Use wireless investigation workflow.
- Passive monitoring first: capture beacon frames to inventory SSIDs and clients before active association.
- Identify relevant APs: channel, BSSID, encryption type (WPA2/WPA3/OPN).
- Capture four-way handshake or PMKID for offline analysis (pair with
offensive-tools/cracking/).
- BLE enumeration uses a separate adapter and tool family.
Tool families:
offensive-tools/wireless/kismet/ — passive 802.11/BLE survey and logging
offensive-tools/wireless/aircrack-ng/ — capture, deauth, handshake collection
offensive-tools/wireless/wifite/ — automated multi-target WPA handshake collection
Quality gates
- Scope, authorization, and time window are explicit.

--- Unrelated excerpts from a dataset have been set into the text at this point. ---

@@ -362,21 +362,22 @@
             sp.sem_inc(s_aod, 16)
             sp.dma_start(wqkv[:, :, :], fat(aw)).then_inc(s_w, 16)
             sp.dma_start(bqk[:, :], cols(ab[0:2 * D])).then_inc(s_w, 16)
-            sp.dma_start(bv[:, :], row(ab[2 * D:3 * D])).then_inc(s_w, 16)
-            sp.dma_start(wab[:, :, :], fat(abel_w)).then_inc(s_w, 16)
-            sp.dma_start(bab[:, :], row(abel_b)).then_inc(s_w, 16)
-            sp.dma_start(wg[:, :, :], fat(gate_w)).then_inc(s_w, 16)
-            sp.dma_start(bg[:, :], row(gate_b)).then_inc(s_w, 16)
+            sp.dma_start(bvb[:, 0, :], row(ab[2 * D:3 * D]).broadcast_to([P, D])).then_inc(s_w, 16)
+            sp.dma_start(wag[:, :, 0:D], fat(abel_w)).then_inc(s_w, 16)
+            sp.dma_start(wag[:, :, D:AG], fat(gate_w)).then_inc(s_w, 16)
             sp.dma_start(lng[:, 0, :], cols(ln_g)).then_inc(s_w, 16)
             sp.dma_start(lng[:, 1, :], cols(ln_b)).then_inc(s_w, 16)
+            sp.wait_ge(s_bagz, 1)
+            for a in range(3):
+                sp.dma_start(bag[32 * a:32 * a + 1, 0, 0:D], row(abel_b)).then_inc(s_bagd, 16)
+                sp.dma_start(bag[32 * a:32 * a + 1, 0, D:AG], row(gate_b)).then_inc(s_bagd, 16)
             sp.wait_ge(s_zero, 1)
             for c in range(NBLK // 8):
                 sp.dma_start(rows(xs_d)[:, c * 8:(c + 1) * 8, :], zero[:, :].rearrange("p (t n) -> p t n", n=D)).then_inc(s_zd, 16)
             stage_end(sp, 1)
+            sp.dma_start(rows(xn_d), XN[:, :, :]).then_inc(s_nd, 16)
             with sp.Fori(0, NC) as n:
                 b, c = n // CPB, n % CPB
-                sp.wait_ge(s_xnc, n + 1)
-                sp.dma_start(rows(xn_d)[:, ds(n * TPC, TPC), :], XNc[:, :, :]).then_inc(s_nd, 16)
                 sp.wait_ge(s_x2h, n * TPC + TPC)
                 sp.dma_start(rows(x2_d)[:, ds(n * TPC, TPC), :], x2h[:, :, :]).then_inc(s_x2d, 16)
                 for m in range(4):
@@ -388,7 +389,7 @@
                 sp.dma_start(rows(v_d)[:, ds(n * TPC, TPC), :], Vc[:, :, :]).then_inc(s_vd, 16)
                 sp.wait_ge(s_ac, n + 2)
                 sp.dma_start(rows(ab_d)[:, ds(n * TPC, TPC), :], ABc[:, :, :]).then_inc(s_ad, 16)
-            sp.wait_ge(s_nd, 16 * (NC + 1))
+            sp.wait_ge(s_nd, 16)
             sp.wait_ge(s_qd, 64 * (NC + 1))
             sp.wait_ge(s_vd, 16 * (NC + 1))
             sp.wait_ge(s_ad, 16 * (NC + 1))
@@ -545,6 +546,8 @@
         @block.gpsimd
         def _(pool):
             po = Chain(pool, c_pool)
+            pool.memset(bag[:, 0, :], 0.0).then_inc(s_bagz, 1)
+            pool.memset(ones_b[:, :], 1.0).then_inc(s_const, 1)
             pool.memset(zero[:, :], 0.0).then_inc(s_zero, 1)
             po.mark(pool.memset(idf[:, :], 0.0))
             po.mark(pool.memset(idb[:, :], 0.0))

- At least one finding is corroborated by two independent data sources.
- Any claim of exploitation is separated from exposure-only evidence.
- Output includes exact pivot chain used to reach each conclusion.
Anti-patterns
- Running deep packet analysis on everything before metadata triage.
- Treating fast scanner output as final truth without validation.
- Mixing data from unmatched time windows and calling it a single narrative.
- Reporting “likely compromised” without a clear evidence chain.
Required deliverables from the agent
- Scope model and investigation objective.
- Case classification and rationale.
- Evidence chain with pivot sequence.
- Key findings with confidence labels.
- Follow-up actions linked to evidence.
Resources
- references/triage-and-flow.md — Load for first-pass case classification and minimum evidence collection flow.
- references/tool-selection-cases.md — Load when choosing the right tool family for exposure, traffic, interception, pivot, auth-abuse, or wireless cases.
- references/network-evidence-correlation.md — Load when joining scan, log, packet, endpoint, and identity evidence into one pivot chain.
- references/scenario-playbooks.md — Load for common investigation playbooks such as DNS exfiltration, beaconing, tunneling, and relay paths.
- references/encrypted-traffic-and-c2-profiling.md — Load for metadata-only C2 profiling, JA3/JA4 analysis, jitter, and confidence gates.
- references/log-aggregation.md — Load when evidence spans Zeek, firewall, proxy, DNS, endpoint, and packet sources that need one schema.